##### DATA SUPPLIED #####

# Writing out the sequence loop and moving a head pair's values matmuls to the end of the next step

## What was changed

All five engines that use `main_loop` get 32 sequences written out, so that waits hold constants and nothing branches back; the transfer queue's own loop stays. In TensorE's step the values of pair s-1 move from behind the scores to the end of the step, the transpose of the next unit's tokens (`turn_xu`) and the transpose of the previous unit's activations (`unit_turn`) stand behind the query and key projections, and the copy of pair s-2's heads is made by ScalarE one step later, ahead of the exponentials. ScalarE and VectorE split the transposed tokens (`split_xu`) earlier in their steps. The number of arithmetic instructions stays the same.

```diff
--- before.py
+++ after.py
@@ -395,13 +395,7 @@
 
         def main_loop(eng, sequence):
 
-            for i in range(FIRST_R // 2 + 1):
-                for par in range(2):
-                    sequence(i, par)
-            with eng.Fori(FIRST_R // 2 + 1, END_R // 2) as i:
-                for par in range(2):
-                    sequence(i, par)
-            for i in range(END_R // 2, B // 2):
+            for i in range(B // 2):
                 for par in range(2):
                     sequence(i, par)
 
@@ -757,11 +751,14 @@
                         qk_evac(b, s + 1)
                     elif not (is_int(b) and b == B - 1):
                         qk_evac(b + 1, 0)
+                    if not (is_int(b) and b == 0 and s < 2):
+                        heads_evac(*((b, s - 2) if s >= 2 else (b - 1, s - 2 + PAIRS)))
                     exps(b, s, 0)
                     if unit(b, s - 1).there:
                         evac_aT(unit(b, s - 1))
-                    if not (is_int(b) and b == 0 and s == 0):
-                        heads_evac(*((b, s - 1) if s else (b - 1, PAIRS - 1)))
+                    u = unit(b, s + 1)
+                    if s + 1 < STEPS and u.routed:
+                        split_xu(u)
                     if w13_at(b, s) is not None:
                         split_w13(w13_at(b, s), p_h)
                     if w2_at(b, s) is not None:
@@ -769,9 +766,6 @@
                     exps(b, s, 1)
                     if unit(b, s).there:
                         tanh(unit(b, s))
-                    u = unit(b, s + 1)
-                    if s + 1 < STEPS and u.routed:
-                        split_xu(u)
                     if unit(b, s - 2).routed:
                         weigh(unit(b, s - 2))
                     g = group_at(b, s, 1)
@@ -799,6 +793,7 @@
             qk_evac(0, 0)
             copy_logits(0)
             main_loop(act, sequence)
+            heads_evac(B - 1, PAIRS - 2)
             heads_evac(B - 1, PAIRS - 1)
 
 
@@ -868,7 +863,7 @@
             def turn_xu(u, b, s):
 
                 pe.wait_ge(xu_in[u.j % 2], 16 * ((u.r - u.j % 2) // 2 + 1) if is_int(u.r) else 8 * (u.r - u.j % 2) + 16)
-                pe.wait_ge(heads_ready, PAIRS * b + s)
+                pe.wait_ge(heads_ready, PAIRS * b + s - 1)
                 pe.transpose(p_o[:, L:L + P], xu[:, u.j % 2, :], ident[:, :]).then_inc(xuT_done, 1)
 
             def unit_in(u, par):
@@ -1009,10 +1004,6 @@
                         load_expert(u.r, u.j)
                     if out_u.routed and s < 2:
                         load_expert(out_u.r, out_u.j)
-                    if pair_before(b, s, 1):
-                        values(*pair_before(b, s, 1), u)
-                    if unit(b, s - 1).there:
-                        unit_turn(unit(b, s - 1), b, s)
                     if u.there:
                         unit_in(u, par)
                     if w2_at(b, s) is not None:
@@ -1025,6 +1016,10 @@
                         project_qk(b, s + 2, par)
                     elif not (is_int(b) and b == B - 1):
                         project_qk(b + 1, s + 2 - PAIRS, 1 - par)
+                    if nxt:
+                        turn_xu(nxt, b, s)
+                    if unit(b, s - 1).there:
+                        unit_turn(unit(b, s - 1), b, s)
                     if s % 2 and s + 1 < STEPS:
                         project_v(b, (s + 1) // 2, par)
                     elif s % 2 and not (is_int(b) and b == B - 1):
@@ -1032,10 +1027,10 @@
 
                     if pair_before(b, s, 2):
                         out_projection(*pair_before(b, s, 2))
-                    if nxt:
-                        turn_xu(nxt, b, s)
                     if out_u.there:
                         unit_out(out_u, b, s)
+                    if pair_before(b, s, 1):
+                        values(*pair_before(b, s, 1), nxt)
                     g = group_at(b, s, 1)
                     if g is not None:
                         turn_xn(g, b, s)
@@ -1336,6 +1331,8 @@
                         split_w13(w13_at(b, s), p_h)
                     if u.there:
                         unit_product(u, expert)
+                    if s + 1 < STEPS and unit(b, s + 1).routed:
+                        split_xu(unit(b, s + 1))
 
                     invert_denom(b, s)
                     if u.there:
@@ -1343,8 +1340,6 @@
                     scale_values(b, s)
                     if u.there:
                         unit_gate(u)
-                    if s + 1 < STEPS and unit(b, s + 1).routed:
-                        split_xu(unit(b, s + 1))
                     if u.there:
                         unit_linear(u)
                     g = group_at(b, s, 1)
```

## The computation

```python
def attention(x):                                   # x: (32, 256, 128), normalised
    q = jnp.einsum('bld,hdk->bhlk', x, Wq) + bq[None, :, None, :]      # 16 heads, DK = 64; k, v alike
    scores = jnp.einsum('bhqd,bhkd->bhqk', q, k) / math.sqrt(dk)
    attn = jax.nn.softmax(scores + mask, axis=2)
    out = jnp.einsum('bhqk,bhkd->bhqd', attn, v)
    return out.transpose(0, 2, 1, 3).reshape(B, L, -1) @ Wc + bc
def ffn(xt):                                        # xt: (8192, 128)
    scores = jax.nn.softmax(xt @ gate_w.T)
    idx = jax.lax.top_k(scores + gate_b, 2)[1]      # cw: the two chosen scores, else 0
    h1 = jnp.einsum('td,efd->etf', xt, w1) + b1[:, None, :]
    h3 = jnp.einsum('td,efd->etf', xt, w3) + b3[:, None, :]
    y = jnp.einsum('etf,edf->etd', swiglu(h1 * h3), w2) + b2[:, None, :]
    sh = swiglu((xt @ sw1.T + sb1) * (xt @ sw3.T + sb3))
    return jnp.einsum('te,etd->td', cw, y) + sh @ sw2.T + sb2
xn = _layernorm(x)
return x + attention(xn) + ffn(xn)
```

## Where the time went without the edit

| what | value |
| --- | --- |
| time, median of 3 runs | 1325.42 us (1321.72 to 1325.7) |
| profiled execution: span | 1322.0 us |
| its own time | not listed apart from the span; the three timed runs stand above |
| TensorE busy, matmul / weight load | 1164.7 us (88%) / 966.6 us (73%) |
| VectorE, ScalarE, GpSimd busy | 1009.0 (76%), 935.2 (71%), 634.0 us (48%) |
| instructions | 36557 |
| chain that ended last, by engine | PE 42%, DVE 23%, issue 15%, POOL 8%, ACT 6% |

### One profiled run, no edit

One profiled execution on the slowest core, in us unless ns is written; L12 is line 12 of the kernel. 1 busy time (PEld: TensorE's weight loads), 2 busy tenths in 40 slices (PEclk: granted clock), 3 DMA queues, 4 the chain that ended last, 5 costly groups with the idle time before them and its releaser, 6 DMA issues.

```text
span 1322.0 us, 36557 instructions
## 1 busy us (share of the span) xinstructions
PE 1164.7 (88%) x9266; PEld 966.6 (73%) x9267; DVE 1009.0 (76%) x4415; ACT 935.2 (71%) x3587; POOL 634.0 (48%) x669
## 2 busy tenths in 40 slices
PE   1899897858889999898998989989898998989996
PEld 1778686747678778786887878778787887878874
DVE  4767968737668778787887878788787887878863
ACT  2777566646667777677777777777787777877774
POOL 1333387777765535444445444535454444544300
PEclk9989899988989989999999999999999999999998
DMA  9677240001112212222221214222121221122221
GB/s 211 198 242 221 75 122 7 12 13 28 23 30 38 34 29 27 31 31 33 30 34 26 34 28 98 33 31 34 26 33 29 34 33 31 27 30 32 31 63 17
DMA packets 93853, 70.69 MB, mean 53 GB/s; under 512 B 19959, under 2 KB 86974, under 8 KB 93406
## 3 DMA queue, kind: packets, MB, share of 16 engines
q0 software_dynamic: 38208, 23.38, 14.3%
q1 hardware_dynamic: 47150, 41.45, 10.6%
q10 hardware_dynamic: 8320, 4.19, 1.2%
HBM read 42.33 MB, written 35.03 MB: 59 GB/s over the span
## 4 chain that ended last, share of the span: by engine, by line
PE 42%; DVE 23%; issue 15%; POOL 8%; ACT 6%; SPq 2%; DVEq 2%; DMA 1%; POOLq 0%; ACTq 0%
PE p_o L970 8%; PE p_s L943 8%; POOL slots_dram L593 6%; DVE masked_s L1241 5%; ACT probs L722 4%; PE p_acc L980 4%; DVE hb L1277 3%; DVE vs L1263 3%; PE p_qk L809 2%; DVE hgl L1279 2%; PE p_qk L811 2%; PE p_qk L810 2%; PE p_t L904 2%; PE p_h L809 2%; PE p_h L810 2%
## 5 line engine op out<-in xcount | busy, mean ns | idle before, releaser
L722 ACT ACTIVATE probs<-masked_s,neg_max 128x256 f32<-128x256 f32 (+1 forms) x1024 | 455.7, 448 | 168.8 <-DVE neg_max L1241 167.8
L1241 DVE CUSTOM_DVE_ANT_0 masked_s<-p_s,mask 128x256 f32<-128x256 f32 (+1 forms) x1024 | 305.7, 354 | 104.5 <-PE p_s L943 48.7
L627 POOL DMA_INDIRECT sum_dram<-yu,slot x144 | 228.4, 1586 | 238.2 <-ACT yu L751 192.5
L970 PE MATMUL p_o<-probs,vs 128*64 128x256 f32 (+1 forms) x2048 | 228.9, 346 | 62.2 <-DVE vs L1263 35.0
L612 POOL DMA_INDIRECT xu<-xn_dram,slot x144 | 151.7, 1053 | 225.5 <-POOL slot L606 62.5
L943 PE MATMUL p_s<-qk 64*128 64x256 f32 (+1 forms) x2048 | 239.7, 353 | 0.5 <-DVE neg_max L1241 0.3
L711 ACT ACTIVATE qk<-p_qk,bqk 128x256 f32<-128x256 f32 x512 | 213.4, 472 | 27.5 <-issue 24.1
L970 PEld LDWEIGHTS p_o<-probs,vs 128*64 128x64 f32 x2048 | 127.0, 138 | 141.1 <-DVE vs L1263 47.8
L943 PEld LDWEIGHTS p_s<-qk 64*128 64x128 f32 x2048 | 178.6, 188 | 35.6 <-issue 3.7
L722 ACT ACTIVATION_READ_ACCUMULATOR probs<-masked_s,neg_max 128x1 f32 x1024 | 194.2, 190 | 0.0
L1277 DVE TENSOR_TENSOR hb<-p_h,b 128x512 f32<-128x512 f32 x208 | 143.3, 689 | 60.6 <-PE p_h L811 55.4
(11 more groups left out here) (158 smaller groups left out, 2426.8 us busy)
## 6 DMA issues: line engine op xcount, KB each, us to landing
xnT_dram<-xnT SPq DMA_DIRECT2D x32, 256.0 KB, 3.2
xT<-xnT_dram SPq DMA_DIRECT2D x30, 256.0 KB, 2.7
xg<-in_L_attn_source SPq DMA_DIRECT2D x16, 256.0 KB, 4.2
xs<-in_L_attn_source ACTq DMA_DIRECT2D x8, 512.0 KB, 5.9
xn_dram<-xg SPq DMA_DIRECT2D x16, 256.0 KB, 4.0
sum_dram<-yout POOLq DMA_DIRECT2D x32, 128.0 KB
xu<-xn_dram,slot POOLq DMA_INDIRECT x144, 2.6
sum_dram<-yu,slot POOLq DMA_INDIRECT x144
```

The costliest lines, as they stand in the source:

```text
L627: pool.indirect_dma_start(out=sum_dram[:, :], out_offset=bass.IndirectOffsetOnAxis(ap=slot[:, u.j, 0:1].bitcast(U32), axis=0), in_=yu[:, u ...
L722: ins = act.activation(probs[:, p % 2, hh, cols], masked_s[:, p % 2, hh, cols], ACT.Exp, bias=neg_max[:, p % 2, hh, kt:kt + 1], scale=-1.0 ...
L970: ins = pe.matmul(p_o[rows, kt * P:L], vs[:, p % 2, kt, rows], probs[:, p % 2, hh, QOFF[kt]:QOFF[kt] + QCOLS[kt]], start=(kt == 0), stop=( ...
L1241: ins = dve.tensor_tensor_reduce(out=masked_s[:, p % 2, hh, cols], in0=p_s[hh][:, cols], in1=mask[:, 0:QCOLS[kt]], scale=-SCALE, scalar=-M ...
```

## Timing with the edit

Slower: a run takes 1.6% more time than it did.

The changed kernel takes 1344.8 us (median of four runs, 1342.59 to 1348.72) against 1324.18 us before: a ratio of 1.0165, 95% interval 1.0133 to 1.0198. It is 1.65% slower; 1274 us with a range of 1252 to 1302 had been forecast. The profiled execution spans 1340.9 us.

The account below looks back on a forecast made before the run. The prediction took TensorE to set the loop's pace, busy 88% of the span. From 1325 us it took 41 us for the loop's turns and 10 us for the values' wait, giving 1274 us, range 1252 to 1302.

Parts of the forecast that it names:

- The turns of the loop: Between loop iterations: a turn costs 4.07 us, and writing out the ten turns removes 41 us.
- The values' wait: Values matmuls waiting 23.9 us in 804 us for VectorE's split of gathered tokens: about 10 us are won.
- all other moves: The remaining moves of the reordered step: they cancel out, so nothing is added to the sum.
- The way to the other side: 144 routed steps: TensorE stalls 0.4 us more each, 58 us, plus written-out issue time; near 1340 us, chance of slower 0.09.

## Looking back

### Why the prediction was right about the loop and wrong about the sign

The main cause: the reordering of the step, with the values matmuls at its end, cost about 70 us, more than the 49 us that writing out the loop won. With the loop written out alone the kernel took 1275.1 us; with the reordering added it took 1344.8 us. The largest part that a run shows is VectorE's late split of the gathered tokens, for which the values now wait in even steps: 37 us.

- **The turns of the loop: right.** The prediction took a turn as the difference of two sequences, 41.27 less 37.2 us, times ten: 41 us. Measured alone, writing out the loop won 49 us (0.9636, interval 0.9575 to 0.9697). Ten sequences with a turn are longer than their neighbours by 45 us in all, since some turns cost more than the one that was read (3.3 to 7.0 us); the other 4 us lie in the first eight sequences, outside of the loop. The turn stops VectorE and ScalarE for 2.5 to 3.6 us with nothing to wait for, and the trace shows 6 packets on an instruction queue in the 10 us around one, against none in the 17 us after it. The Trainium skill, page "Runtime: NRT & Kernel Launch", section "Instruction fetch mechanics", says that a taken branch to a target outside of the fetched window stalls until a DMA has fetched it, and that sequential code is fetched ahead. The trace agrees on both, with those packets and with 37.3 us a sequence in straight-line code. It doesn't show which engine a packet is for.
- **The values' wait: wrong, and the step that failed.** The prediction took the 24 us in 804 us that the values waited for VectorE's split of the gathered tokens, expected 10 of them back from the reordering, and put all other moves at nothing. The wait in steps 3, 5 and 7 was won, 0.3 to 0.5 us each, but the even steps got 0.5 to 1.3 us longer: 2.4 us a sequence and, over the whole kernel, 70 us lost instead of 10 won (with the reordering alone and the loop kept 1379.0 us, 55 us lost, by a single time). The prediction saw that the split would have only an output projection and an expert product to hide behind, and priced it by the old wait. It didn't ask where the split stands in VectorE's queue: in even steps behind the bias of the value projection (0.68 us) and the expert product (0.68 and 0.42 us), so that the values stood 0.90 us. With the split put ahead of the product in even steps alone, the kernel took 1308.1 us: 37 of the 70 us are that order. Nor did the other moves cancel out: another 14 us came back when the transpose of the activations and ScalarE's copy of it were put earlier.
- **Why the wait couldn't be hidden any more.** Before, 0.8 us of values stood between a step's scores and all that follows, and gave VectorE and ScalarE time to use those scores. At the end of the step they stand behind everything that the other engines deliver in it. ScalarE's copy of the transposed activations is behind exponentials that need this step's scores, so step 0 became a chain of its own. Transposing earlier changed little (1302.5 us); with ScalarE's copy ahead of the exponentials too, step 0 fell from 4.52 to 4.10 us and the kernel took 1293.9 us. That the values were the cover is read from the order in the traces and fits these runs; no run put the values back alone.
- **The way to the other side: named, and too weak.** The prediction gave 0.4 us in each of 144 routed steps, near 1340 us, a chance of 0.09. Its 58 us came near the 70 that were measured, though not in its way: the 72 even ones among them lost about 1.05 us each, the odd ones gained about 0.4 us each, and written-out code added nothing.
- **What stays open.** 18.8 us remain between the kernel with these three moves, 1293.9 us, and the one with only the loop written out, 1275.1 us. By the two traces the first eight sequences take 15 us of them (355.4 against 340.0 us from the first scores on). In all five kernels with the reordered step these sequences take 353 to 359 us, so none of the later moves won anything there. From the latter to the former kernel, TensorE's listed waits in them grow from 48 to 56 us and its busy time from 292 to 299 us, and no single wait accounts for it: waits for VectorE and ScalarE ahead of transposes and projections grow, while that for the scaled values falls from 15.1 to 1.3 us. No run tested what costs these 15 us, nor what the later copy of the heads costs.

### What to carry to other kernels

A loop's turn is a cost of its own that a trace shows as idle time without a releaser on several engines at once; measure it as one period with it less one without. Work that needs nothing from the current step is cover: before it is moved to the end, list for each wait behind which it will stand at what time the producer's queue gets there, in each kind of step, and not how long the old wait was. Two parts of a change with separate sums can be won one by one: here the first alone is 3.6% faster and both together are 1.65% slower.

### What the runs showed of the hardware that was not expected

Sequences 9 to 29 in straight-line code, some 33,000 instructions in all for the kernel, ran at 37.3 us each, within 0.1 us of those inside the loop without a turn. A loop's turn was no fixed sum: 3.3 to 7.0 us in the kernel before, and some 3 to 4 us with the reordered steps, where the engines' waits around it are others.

#####

BRIEF
Reproduce word for word the lines of the records above, beginning at the first and ending with the line where "## What was changed" appears, and nothing past it.

ANSWER TO THE PROBLEM
# Writing out the sequence loop and moving a head pair's values matmuls to the end of the next step

## What was changed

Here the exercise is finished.